Le peintre Vladimir Velickovic est mort jeudi 29 août d’une crise cardiaque, à l’hôpital de Split (Croatie), à l’âge de 84 ans. Il préparait une rétrospective prévue en décembre au Fonds Leclerc, à Landerneau (Finistère). Un lieu privé, ce qui n’est pas un hasard. Tentez l’expérience : évoquez son nom auprès des conservateurs de musées français, et vous verrez au mieux des sourires gênés, sinon un peu crispés.
C’est qu’à une époque où on demande aux artistes d’être décoratifs ou rigolos, voire de traiter de sujets de société à condition qu’ils soient jolis (entendez, qu’ils n’alimentent pas notre mauvaise conscience) ou vendables, il dérange : la seule exposition dans un lieu public d’importance qui lui fut consacrée de son vivant en France fut fin 2011 – il avait 76 ans ! – à Toulouse, dans un musée au nom prédestiné, Les Abattoirs (une deuxième eut lieu en 2015 à Issoudun, au Musée de l’Hospice Saint-Roch !). Car sortir d’une visite à Velickovic, cela laissait à certains l’impression d’avoir croisé un équarrisseur doublé d’un philosophe tendance stoïcienne. L’homme était pourtant d’une courtoisie extrême, attentif aux autres, et loin de manquer d’humour. Mais ses tableaux…

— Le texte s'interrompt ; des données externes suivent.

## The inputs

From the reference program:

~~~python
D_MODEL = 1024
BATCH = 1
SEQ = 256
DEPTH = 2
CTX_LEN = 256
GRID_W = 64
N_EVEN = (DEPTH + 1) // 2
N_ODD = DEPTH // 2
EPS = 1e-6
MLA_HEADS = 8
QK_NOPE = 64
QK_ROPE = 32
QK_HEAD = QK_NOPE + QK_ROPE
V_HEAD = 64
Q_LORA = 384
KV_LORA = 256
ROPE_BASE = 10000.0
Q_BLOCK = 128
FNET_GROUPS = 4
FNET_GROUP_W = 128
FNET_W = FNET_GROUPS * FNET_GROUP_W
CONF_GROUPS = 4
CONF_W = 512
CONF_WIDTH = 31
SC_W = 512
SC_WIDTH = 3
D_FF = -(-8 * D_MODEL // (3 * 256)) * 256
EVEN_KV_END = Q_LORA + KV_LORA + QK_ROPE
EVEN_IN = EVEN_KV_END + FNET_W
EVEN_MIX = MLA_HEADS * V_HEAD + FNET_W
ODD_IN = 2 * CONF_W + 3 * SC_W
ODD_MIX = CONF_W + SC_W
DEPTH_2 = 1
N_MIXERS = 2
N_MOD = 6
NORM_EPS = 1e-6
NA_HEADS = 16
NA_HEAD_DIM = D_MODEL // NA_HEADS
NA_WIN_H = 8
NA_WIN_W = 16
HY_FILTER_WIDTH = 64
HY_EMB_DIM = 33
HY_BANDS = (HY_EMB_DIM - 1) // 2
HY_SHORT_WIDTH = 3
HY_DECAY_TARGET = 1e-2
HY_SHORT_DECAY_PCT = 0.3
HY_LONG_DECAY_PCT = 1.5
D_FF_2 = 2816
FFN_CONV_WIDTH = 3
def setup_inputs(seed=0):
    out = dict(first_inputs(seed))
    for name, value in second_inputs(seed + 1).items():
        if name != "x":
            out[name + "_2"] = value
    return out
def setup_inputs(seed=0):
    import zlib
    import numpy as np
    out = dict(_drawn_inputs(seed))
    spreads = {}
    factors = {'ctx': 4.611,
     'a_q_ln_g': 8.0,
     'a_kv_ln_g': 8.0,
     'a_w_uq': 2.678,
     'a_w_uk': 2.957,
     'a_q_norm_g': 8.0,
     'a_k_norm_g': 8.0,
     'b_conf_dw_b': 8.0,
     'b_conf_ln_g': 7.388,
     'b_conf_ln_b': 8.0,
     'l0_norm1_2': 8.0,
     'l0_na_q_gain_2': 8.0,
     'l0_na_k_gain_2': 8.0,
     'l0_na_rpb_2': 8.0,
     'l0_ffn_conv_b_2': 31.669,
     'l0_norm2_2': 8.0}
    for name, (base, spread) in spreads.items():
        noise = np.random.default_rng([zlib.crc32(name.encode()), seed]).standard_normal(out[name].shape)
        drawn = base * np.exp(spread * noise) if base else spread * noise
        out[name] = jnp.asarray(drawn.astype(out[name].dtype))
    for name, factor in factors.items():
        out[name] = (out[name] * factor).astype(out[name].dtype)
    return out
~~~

Apreté extrême de ses toiles
C’est qu’il était né le 11 août 1935 à Belgrade et avait 10 ans à la fin de la seconde guerre mondiale, qui l’a marqué à jamais. Pour comprendre l’âpreté extrême de ses toiles, il faut peut-être faire appel à la mémoire d’un de ses compatriotes, le peintre Dado (1933-2010). Certes, Velickovic était serbe, et Dado monténégrin, mais, dans les années 1940, ils étaient tous deux Yougoslaves, et leur pays était occupé par les nazis : « En 1944, le 13 janvier, racontait Dado, les Allemands ont pendu deux résistants sur la place du village ; ils sont restés ainsi une quinzaine de jours. Pour me rendre chez ma tante, je passais devant ces deux pendus. Cette vision m’a permis, plus tard, d’admirer l’extrême réalisme des pendus dessinés par Pisanello. Des dessins magnifiques. »
Des dessins magnifiques, « Vlada », comme on surnommait Velickovic, en faisait aussi. D’une puissance d’autant plus dérangeante que sa thématique ne variait guère : des terres dévastées, hantées par les corbeaux (il en avait, empaillés, qui veillaient dans son atelier d’Arcueil), des potences, des instruments de torture, des barbelés déchiquetés. Le tout dans des harmonies de noir et de rouge qui évoquaient des crépuscules sanglants, et dans des formats parfois gigantesques qui plongeaient le visiteur dans la boue sanglante de la peinture.